(Stored dataset items)
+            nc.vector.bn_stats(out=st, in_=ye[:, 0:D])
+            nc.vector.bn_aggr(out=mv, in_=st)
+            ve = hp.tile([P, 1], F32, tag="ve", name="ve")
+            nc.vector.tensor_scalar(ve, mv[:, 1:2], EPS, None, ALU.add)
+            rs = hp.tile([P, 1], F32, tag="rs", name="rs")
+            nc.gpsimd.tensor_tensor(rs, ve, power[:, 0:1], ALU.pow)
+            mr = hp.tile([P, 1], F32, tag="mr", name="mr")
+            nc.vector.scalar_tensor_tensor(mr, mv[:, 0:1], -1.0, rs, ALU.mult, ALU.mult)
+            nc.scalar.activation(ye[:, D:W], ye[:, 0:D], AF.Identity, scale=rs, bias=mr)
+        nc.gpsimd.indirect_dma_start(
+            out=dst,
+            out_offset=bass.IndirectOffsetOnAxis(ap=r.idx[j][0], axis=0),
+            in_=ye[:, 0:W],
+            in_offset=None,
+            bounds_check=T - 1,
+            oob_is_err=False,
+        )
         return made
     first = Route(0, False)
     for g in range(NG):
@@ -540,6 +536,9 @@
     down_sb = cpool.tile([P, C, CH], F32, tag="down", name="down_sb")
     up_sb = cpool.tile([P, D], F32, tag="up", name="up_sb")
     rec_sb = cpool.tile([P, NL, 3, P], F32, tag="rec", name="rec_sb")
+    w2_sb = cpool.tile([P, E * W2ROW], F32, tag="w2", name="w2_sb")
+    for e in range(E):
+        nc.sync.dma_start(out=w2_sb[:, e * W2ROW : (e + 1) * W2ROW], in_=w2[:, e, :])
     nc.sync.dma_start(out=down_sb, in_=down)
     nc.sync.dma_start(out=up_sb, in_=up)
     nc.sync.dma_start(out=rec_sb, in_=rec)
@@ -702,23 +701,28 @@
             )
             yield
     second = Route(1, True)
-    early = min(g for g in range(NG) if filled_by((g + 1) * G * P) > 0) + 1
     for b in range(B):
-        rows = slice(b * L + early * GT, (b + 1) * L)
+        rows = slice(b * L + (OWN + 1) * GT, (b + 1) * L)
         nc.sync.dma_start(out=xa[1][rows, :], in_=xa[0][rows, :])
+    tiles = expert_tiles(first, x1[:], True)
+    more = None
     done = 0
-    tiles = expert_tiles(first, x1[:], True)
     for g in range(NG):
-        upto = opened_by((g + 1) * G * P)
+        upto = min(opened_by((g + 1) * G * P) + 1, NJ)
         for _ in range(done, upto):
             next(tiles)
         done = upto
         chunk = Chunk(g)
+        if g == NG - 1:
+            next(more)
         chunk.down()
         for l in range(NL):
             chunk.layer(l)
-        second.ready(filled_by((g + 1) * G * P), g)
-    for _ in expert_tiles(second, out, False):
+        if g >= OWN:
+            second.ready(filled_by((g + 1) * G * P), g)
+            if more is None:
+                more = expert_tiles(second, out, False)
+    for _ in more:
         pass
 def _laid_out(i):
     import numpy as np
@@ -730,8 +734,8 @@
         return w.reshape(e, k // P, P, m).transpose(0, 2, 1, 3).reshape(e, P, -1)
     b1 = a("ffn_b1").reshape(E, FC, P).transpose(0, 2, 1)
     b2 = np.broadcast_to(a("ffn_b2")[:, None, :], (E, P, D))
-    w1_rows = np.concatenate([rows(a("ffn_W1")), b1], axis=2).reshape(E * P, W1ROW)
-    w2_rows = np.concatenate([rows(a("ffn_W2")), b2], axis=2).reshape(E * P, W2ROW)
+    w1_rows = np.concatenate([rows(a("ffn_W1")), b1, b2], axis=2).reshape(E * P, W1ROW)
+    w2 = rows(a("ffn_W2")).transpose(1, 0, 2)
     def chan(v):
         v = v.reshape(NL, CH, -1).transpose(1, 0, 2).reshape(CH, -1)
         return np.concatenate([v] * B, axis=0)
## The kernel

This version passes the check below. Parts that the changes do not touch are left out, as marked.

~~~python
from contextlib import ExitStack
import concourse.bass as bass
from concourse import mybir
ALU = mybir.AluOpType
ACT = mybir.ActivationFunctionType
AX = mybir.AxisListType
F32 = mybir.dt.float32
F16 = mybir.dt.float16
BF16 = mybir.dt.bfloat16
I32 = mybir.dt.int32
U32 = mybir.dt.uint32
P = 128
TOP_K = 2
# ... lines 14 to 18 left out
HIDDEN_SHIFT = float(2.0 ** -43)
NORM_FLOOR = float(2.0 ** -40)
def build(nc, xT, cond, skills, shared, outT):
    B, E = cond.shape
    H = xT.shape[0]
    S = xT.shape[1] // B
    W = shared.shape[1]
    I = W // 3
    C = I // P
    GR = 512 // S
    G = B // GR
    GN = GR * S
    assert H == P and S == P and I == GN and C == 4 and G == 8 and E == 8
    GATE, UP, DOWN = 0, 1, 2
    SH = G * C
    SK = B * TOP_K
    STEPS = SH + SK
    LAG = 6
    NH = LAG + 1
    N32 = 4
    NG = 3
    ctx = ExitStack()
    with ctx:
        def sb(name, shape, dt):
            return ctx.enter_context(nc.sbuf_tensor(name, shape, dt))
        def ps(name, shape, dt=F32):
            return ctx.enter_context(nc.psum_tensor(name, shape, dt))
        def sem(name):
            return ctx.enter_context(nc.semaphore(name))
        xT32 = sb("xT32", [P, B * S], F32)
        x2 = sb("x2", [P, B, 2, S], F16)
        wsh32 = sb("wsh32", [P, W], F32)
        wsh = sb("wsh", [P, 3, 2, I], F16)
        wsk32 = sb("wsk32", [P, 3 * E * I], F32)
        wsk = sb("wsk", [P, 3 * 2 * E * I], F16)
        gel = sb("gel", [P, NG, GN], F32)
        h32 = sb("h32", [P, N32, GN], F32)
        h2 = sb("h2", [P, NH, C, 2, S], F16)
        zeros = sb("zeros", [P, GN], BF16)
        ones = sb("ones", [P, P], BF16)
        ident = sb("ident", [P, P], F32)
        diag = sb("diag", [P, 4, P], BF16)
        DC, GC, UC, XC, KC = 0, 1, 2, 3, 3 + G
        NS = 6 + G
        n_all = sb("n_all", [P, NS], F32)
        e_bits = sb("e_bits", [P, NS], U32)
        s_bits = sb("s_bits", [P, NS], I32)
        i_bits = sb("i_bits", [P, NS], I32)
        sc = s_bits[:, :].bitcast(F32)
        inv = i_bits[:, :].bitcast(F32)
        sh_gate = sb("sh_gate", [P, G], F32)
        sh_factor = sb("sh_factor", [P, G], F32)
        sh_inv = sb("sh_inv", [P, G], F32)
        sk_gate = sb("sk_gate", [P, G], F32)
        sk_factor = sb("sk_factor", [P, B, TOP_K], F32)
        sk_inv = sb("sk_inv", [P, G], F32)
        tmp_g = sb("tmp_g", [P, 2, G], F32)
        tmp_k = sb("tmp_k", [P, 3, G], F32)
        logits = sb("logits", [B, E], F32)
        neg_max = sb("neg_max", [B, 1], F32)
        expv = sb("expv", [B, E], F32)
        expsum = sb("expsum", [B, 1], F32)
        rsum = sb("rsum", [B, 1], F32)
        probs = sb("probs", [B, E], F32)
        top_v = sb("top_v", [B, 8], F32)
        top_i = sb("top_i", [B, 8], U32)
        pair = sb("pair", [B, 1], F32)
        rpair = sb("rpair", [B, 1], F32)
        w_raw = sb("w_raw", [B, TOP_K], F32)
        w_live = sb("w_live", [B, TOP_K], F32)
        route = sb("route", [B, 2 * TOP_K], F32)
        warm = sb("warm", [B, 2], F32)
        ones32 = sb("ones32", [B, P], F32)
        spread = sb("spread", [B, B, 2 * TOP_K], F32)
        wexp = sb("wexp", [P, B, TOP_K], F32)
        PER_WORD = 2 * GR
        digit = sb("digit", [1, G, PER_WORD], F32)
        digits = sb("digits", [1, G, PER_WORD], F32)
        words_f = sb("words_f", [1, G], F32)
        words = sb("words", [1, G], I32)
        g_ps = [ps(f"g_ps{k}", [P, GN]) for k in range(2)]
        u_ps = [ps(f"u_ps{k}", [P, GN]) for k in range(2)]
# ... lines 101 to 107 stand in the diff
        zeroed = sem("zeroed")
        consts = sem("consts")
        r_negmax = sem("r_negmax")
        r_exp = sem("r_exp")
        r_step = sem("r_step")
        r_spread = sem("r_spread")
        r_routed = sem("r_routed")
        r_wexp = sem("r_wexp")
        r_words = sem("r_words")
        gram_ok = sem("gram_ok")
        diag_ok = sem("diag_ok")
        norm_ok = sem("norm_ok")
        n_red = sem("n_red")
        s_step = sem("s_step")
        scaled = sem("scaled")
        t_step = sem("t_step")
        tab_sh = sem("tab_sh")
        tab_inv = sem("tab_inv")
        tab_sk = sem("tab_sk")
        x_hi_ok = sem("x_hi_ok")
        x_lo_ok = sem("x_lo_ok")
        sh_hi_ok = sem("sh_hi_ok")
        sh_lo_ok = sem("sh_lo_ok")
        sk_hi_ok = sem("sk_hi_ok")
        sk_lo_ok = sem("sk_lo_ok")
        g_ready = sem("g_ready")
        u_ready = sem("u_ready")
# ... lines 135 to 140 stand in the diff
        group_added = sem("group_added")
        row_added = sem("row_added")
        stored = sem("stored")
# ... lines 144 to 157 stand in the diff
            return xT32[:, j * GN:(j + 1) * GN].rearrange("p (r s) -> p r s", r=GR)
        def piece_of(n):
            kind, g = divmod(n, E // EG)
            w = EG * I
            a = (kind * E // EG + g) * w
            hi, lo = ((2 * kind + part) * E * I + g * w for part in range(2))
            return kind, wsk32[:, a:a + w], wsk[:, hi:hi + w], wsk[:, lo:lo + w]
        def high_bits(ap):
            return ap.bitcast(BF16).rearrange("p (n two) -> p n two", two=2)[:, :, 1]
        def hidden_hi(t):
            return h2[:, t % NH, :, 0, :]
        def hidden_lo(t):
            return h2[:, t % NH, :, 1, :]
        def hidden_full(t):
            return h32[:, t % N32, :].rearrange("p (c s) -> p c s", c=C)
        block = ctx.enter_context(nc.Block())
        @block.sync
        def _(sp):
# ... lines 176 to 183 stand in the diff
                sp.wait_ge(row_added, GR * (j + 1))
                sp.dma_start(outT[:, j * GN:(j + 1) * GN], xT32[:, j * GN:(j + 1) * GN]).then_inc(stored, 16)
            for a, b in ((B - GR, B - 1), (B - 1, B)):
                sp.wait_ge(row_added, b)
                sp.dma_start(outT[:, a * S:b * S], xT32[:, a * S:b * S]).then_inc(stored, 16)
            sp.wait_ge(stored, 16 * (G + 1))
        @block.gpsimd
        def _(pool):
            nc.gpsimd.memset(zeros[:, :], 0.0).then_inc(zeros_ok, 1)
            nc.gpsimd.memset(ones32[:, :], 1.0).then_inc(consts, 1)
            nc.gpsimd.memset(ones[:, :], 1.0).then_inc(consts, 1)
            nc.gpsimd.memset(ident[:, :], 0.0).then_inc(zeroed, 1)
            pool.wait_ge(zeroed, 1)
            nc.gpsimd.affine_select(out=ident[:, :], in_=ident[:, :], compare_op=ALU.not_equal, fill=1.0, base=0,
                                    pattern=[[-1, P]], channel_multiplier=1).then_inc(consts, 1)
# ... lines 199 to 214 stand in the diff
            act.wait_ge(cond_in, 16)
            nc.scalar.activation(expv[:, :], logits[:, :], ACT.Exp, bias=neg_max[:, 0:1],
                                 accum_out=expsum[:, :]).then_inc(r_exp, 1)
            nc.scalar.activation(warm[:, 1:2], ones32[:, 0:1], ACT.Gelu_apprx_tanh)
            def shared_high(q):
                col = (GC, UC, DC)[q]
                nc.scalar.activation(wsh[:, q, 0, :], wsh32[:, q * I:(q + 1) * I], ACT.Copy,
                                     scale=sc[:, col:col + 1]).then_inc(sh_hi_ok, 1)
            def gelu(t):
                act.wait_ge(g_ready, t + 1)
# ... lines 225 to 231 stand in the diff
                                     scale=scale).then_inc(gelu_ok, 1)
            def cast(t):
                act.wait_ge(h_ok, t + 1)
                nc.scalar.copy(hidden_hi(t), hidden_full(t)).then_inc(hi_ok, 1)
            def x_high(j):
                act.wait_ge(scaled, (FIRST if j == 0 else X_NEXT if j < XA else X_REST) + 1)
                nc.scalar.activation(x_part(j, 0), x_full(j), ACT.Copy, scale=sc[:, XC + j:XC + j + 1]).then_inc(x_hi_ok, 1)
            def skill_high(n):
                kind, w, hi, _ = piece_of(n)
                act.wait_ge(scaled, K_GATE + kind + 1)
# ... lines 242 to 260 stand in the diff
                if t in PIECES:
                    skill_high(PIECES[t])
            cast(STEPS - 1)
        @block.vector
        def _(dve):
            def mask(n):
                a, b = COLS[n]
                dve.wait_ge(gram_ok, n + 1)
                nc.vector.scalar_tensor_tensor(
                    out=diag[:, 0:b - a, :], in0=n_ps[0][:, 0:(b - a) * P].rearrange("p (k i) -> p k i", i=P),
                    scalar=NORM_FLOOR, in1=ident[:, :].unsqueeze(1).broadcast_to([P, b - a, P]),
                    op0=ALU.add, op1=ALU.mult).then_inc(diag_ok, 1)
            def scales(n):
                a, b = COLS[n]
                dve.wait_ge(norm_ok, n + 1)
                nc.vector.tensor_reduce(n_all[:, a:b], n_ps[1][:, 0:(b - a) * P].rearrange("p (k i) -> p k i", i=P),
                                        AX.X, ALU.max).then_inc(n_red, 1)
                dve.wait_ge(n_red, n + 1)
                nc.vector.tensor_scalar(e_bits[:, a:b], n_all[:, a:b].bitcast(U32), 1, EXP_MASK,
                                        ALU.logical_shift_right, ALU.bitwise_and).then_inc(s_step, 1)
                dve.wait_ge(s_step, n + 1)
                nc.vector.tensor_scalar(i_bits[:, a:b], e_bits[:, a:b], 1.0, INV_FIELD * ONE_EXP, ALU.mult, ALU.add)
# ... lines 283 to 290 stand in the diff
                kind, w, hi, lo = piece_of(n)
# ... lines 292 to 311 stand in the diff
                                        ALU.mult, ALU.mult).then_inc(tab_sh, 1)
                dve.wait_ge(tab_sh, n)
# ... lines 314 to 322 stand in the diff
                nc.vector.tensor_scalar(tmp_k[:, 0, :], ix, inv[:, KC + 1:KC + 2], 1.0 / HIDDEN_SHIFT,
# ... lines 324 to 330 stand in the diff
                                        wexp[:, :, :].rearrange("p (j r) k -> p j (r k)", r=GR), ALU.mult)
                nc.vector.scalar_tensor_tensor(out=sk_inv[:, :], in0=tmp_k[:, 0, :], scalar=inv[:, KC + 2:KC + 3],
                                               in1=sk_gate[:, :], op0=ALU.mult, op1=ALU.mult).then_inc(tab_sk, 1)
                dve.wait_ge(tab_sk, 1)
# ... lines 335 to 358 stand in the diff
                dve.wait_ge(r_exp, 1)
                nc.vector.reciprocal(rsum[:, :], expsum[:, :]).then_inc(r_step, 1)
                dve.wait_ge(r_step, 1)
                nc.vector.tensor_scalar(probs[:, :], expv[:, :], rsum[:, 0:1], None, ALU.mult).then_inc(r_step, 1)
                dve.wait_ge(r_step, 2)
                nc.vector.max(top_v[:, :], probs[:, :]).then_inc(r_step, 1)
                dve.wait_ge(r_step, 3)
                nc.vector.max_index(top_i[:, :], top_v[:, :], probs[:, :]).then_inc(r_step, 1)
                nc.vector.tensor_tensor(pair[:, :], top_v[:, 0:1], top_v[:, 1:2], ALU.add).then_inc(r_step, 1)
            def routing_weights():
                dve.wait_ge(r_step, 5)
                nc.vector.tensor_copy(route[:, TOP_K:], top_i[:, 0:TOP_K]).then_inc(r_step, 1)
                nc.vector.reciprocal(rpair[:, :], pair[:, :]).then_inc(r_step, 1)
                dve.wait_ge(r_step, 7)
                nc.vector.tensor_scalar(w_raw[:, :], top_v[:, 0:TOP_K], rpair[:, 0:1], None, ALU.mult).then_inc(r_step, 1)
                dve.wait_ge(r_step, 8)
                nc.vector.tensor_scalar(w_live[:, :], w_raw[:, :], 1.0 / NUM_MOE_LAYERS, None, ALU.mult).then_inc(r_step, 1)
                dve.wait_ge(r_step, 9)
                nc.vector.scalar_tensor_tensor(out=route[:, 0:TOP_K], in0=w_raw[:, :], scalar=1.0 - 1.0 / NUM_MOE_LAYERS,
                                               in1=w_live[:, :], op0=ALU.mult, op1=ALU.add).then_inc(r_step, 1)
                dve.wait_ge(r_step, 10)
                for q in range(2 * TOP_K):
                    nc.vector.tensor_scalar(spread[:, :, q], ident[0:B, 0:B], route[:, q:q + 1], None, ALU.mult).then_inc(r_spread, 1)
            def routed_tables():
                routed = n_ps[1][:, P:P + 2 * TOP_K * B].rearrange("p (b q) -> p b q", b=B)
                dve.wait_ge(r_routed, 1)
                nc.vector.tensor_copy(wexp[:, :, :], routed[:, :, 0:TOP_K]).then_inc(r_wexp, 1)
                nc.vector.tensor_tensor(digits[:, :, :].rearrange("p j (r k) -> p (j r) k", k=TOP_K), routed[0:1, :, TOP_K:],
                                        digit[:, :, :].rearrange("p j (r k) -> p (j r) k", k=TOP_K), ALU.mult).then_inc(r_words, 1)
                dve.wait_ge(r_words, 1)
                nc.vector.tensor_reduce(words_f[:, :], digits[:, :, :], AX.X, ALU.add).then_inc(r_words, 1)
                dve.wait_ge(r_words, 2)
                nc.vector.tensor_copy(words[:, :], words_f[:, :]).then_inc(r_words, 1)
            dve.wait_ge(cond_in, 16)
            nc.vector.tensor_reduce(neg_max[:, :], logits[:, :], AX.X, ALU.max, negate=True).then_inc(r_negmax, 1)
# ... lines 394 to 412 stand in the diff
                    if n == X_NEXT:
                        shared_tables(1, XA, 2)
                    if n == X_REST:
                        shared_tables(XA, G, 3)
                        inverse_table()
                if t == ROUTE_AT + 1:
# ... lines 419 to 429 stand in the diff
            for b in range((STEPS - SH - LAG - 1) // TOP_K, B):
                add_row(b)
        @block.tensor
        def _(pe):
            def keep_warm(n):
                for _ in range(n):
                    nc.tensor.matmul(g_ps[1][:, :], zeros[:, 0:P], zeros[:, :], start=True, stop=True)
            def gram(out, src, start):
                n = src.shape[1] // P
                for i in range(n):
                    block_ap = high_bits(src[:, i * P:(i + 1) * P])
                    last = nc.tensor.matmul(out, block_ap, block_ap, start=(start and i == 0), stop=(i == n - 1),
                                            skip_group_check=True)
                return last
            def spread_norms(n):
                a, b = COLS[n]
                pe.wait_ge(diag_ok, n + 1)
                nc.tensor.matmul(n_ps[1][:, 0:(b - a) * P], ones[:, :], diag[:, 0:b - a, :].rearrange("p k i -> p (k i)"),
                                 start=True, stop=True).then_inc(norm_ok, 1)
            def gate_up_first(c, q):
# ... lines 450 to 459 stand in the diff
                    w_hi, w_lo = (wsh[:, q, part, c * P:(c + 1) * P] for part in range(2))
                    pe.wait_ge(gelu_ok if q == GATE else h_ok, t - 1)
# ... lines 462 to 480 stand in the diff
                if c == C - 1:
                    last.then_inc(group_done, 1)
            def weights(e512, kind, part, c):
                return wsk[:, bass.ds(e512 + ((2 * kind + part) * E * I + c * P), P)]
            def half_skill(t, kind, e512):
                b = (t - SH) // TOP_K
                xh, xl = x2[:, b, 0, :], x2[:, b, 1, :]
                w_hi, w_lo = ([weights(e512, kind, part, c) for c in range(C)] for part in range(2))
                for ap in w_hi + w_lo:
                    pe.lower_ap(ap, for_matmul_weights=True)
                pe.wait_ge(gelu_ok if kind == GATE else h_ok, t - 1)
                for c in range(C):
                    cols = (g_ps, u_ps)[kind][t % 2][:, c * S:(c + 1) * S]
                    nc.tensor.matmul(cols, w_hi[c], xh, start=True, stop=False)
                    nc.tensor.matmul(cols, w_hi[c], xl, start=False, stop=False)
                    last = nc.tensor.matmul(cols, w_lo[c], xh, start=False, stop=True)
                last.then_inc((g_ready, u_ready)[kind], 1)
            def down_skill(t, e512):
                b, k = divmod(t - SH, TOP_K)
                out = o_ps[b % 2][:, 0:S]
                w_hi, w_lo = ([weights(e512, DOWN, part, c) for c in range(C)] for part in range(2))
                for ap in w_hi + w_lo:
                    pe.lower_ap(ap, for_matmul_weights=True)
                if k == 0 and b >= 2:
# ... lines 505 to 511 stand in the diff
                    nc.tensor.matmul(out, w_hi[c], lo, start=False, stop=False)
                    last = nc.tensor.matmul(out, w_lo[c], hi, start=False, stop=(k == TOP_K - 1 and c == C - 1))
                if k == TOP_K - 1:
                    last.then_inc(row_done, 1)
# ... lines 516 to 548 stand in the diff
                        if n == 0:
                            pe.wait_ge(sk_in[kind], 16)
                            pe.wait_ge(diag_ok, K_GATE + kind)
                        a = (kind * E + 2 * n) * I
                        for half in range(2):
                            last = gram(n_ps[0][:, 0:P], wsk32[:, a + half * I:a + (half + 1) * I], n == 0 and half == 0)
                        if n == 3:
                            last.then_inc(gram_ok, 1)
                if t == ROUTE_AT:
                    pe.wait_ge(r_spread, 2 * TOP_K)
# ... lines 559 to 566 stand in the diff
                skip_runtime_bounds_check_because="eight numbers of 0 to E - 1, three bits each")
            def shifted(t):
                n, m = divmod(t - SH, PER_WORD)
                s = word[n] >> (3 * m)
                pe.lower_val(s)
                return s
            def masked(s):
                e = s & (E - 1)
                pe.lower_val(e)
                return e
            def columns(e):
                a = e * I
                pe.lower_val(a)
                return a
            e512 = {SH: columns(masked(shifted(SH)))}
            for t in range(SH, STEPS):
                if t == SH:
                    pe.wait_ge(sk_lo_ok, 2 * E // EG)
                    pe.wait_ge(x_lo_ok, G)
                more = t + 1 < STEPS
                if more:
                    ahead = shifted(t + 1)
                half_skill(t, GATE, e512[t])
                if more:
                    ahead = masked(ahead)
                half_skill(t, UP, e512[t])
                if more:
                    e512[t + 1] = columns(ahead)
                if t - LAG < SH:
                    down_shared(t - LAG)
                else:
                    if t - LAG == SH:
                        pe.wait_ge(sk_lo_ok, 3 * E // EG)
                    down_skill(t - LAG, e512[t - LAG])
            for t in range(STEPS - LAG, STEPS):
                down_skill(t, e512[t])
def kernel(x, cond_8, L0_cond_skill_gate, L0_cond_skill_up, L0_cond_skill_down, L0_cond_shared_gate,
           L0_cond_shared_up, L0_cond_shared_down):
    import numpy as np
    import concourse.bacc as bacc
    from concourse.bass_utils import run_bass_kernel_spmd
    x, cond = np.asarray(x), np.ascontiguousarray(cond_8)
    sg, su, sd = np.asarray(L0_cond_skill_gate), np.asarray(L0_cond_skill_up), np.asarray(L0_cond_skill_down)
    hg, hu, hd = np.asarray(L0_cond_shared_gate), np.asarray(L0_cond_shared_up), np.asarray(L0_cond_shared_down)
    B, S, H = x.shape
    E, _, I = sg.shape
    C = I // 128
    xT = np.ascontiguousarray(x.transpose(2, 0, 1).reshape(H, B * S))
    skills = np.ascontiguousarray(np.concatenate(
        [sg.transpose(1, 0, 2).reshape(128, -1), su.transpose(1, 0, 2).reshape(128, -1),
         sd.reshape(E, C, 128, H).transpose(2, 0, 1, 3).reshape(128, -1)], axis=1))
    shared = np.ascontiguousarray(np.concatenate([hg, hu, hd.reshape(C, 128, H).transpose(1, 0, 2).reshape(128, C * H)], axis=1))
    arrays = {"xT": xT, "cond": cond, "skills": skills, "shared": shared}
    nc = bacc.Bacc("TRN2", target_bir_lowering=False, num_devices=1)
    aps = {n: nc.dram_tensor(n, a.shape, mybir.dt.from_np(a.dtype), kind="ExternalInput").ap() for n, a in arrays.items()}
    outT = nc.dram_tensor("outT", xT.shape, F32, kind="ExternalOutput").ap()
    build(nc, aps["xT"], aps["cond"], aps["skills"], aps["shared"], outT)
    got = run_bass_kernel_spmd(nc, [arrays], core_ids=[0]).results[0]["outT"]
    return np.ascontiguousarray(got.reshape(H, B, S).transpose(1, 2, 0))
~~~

**What is required**.
Beginning with the top line of the data above, output every line exactly until the one that contains "second = Route(1, True)", and include that one too.

**Solution below**.
+            nc.vector.bn_stats(out=st, in_=ye[:, 0:D])
+            nc.vector.bn_aggr(out=mv, in_=st)
+            ve = hp.tile([P, 1], F32, tag="ve", name="ve")
+            nc.vector.tensor_scalar(ve, mv[:, 1:2], EPS, None, ALU.add)
+            rs = hp.tile([P, 1], F32, tag="rs", name="rs")
+            nc.gpsimd.tensor_tensor(rs, ve, power[:, 0:1], ALU.pow)
+            mr = hp.tile([P, 1], F32, tag="mr", name="mr")
+            nc.vector.scalar_tensor_tensor(mr, mv[:, 0:1], -1.0, rs, ALU.mult, ALU.mult)
+            nc.scalar.activation(ye[:, D:W], ye[:, 0:D], AF.Identity, scale=rs, bias=mr)
+        nc.gpsimd.indirect_dma_start(
+            out=dst,
+            out_offset=bass.IndirectOffsetOnAxis(ap=r.idx[j][0], axis=0),
+            in_=ye[:, 0:W],
+            in_offset=None,
+            bounds_check=T - 1,
+            oob_is_err=False,
+        )
         return made
     first = Route(0, False)
     for g in range(NG):
@@ -540,6 +536,9 @@
     down_sb = cpool.tile([P, C, CH], F32, tag="down", name="down_sb")
     up_sb = cpool.tile([P, D], F32, tag="up", name="up_sb")
     rec_sb = cpool.tile([P, NL, 3, P], F32, tag="rec", name="rec_sb")
+    w2_sb = cpool.tile([P, E * W2ROW], F32, tag="w2", name="w2_sb")
+    for e in range(E):
+        nc.sync.dma_start(out=w2_sb[:, e * W2ROW : (e + 1) * W2ROW], in_=w2[:, e, :])
     nc.sync.dma_start(out=down_sb, in_=down)
     nc.sync.dma_start(out=up_sb, in_=up)
     nc.sync.dma_start(out=rec_sb, in_=rec)
@@ -702,23 +701,28 @@
             )
             yield
     second = Route(1, True)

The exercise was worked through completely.